WORK TO COMPLETE: Please copy out the entries below exactly, beginning with the line that contains "xp = jnp.pad(xn.transpose(0, 2, 1), ((0, 0), (0, 0), (2, 0)))" and ending with the line that contains "h_sum = jnp.einsum('tef,te->ef', h, mask.astype(h.dtype))", and include nothing outside that span.

DATA:
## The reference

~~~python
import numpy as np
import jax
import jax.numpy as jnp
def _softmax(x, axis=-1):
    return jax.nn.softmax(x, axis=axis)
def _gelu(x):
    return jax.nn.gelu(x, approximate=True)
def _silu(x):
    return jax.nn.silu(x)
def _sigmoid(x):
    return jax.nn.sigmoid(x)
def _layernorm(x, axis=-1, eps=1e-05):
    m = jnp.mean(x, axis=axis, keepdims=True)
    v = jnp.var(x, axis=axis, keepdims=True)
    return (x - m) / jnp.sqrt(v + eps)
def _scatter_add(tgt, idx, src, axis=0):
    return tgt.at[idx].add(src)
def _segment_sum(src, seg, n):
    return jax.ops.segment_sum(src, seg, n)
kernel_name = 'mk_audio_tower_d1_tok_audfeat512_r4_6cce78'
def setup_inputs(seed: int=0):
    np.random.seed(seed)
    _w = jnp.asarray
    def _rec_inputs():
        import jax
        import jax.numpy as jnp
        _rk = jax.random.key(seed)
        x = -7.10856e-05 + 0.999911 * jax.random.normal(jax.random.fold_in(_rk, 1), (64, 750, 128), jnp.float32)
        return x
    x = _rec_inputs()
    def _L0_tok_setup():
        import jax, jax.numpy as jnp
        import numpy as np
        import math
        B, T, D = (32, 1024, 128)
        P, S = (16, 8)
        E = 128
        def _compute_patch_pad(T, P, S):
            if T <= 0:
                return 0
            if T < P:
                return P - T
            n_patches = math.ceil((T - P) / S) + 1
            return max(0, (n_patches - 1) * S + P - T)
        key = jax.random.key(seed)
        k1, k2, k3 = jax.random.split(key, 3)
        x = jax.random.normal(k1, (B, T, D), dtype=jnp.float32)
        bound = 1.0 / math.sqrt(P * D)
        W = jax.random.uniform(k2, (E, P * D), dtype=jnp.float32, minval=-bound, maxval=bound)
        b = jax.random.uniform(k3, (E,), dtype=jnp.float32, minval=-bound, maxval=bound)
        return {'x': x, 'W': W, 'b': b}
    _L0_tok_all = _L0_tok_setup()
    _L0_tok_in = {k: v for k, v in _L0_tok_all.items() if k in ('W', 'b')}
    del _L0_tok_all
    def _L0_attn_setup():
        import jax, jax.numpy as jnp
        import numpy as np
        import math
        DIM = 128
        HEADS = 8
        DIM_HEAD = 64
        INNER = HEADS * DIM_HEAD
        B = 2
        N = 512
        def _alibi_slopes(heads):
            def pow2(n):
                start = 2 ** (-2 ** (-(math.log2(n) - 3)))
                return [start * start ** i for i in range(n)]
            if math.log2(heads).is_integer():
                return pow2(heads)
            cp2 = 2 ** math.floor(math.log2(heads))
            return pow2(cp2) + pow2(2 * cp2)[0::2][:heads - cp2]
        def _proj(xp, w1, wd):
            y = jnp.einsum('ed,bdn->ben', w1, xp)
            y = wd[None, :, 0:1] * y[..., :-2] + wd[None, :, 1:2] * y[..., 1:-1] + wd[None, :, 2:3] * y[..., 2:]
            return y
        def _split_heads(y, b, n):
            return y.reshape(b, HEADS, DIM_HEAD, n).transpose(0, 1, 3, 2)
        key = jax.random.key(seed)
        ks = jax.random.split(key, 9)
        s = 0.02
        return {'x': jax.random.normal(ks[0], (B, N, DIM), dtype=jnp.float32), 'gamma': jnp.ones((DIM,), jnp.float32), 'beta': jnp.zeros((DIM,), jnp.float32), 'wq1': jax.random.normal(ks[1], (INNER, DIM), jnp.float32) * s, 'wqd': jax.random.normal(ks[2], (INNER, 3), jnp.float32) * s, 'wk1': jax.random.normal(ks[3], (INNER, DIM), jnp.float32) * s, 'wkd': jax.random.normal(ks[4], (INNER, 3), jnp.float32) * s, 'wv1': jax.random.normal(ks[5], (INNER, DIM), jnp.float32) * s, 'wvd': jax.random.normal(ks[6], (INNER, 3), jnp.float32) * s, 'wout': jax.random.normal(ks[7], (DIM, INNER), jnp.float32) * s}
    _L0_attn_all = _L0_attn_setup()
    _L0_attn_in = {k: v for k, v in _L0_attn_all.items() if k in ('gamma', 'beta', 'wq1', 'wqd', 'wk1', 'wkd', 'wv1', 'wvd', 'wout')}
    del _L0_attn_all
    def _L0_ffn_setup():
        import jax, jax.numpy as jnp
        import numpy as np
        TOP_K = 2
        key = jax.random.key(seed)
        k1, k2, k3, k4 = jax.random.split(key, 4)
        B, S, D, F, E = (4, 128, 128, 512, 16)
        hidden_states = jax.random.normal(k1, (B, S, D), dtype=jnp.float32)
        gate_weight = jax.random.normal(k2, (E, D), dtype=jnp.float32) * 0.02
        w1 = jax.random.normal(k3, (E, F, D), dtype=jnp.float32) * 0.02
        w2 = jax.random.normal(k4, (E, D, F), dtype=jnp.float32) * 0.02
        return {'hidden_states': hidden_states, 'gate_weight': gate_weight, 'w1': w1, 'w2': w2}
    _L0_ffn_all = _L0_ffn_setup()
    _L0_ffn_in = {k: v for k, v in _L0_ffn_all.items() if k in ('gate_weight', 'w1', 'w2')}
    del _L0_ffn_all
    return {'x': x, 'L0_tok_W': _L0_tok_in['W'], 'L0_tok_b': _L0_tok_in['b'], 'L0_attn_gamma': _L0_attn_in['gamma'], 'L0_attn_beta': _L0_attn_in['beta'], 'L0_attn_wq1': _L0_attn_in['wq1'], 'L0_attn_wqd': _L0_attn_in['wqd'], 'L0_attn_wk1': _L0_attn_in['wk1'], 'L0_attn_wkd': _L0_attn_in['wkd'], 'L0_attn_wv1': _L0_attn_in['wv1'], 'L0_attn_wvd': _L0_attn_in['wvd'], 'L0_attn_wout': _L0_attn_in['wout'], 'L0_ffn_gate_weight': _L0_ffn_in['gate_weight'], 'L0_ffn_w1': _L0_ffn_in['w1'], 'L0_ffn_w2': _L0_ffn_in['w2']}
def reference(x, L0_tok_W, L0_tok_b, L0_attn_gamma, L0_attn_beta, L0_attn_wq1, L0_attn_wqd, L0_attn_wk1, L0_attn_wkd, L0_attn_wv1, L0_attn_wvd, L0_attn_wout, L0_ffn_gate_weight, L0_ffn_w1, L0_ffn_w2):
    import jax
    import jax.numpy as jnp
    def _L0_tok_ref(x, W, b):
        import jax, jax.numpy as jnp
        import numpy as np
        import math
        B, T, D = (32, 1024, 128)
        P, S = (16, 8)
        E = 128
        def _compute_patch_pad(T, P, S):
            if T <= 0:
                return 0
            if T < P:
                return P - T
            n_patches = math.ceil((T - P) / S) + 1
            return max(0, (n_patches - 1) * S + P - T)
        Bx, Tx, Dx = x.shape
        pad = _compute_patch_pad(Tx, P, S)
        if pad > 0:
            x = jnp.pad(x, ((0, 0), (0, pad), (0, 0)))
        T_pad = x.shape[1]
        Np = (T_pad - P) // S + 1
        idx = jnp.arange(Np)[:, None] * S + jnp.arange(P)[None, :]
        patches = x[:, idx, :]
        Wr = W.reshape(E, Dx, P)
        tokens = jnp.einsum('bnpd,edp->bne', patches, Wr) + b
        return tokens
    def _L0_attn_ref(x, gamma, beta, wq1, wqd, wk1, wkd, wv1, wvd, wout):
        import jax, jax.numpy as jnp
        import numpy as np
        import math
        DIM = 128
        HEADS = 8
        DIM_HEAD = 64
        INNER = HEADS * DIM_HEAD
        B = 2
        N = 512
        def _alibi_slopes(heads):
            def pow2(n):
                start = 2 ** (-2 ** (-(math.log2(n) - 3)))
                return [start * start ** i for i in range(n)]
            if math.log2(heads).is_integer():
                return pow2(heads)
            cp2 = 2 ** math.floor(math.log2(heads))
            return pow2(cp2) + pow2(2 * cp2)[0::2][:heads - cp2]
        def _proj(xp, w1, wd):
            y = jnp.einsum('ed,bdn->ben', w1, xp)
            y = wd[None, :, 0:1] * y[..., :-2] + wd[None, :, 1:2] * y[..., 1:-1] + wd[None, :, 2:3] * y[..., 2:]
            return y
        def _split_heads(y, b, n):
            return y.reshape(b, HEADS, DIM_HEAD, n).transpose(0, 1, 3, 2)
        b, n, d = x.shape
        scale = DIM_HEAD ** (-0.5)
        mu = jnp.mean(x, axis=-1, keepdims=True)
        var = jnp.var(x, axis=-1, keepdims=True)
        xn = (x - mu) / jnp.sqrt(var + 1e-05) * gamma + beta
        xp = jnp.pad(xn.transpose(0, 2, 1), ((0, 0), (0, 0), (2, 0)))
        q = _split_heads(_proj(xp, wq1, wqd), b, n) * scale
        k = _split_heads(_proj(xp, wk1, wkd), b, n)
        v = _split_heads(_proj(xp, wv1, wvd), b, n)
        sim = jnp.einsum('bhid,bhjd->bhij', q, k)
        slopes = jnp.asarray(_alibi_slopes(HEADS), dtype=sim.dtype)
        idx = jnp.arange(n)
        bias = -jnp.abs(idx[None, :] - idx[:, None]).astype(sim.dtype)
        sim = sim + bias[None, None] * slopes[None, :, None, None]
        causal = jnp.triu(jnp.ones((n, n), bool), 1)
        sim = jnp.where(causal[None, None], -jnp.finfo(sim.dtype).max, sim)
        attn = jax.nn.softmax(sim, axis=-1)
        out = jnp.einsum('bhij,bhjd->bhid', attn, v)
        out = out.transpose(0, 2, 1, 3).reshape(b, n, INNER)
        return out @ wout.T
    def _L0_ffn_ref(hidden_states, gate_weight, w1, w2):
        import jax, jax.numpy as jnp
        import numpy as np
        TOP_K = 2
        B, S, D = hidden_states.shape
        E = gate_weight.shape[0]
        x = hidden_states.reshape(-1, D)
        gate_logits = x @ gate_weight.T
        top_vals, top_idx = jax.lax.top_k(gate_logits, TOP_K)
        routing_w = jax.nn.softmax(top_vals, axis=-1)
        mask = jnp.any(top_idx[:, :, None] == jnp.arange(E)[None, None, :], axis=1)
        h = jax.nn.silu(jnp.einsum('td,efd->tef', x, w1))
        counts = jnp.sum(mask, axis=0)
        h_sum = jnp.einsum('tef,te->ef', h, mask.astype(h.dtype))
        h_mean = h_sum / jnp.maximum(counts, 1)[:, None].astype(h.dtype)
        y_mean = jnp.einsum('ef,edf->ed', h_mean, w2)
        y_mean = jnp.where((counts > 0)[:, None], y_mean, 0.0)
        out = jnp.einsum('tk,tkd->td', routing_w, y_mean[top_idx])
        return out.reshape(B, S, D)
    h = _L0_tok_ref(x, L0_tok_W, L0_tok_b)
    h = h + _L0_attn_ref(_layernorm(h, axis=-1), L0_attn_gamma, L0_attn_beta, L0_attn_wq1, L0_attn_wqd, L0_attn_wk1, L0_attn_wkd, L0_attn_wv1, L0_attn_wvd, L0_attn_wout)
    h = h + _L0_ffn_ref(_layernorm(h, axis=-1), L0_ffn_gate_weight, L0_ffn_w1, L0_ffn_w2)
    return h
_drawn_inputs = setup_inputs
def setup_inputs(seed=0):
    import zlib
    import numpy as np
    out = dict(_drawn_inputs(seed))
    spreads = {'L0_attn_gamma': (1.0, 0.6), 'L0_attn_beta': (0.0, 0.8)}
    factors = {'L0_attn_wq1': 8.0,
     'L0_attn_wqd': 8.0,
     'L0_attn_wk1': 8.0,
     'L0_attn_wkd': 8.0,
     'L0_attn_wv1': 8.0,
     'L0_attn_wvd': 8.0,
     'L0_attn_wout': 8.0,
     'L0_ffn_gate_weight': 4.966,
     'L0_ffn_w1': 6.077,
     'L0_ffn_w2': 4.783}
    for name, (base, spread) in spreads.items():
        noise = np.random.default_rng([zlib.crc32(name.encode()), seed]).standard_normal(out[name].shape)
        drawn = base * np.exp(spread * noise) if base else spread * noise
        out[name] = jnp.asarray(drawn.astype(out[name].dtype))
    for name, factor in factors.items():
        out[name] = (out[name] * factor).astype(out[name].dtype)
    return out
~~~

ANSWER BOX:
        xp = jnp.pad(xn.transpose(0, 2, 1), ((0, 0), (0, 0), (2, 0)))
        q = _split_heads(_proj(xp, wq1, wqd), b, n) * scale
        k = _split_heads(_proj(xp, wk1, wkd), b, n)
        v = _split_heads(_proj(xp, wv1, wvd), b, n)
        sim = jnp.einsum('bhid,bhjd->bhij', q, k)
        slopes = jnp.asarray(_alibi_slopes(HEADS), dtype=sim.dtype)
        idx = jnp.arange(n)
        bias = -jnp.abs(idx[None, :] - idx[:, None]).astype(sim.dtype)
        sim = sim + bias[None, None] * slopes[None, :, None, None]
        causal = jnp.triu(jnp.ones((n, n), bool), 1)
        sim = jnp.where(causal[None, None], -jnp.finfo(sim.dtype).max, sim)
        attn = jax.nn.softmax(sim, axis=-1)
        out = jnp.einsum('bhij,bhjd->bhid', attn, v)
        out = out.transpose(0, 2, 1, 3).reshape(b, n, INNER)
        return out @ wout.T
    def _L0_ffn_ref(hidden_states, gate_weight, w1, w2):
        import jax, jax.numpy as jnp
        import numpy as np
        TOP_K = 2
        B, S, D = hidden_states.shape
        E = gate_weight.shape[0]
        x = hidden_states.reshape(-1, D)
        gate_logits = x @ gate_weight.T
        top_vals, top_idx = jax.lax.top_k(gate_logits, TOP_K)
        routing_w = jax.nn.softmax(top_vals, axis=-1)
        mask = jnp.any(top_idx[:, :, None] == jnp.arange(E)[None, None, :], axis=1)
        h = jax.nn.silu(jnp.einsum('td,efd->tef', x, w1))
        counts = jnp.sum(mask, axis=0)
        h_sum = jnp.einsum('tef,te->ef', h, mask.astype(h.dtype))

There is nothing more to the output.